----- Input data

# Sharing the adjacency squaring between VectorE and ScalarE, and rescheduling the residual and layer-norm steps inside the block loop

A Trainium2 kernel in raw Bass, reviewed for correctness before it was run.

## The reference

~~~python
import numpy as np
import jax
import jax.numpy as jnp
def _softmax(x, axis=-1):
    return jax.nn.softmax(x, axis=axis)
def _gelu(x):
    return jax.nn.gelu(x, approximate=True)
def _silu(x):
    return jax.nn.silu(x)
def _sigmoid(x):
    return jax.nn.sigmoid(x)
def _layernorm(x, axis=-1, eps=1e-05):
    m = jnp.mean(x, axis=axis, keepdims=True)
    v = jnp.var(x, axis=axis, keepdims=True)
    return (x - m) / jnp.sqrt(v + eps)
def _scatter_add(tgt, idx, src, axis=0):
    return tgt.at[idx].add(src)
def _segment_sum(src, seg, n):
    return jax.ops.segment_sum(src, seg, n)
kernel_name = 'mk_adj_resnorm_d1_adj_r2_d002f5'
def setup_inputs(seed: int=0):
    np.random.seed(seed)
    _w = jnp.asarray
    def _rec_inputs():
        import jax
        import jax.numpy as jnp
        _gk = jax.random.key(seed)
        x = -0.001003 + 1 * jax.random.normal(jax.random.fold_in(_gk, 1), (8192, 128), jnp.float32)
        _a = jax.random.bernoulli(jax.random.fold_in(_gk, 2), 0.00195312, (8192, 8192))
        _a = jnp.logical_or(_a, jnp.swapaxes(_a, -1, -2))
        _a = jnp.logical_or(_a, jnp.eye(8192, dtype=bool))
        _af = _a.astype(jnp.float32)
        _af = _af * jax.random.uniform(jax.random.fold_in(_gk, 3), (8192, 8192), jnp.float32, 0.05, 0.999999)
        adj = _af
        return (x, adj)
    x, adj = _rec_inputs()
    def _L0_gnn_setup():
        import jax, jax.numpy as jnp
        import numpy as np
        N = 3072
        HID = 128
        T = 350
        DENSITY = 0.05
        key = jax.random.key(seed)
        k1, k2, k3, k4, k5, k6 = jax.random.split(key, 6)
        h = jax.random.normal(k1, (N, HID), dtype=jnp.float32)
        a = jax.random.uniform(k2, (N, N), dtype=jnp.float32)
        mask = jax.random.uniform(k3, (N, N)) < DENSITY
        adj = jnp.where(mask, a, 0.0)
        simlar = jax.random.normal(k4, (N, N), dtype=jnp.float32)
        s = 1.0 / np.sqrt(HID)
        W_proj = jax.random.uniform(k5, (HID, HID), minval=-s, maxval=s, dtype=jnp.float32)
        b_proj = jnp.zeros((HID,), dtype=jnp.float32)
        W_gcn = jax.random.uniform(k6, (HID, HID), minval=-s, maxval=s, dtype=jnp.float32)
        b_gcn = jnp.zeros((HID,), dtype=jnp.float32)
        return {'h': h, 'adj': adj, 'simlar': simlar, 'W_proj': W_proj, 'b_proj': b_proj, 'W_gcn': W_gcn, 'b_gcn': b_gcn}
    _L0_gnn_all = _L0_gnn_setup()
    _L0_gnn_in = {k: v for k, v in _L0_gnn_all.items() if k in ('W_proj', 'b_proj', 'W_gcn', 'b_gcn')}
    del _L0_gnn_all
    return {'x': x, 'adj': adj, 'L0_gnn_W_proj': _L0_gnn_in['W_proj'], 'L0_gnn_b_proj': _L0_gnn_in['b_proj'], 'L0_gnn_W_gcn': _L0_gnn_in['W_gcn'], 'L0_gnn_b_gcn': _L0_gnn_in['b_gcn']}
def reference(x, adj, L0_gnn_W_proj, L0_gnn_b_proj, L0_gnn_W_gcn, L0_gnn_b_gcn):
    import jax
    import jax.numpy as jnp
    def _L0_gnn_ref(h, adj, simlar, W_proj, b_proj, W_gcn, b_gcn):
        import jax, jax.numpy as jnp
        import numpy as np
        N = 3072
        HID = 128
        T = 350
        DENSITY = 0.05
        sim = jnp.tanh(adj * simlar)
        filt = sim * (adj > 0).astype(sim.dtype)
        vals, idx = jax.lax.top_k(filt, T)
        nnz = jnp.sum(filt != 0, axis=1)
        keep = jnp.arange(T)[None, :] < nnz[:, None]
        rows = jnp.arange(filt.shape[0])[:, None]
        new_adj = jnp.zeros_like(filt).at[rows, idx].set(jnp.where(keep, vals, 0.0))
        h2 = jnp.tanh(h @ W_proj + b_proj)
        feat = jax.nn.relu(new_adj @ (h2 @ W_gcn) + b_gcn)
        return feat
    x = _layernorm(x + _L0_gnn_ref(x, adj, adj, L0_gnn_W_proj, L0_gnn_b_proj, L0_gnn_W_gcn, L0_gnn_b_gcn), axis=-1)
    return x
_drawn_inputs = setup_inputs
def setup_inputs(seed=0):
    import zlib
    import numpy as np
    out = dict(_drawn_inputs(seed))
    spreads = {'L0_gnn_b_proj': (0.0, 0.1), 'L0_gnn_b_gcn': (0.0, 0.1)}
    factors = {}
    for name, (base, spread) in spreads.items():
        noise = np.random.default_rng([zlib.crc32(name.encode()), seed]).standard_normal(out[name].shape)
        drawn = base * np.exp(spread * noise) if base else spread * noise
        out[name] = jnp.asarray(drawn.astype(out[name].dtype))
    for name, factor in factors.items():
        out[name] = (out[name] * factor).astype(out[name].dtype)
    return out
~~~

----------

## Problem details
Once you have counted the lines of the records that contain the word "arange", give the count and nothing else.

## Reply
2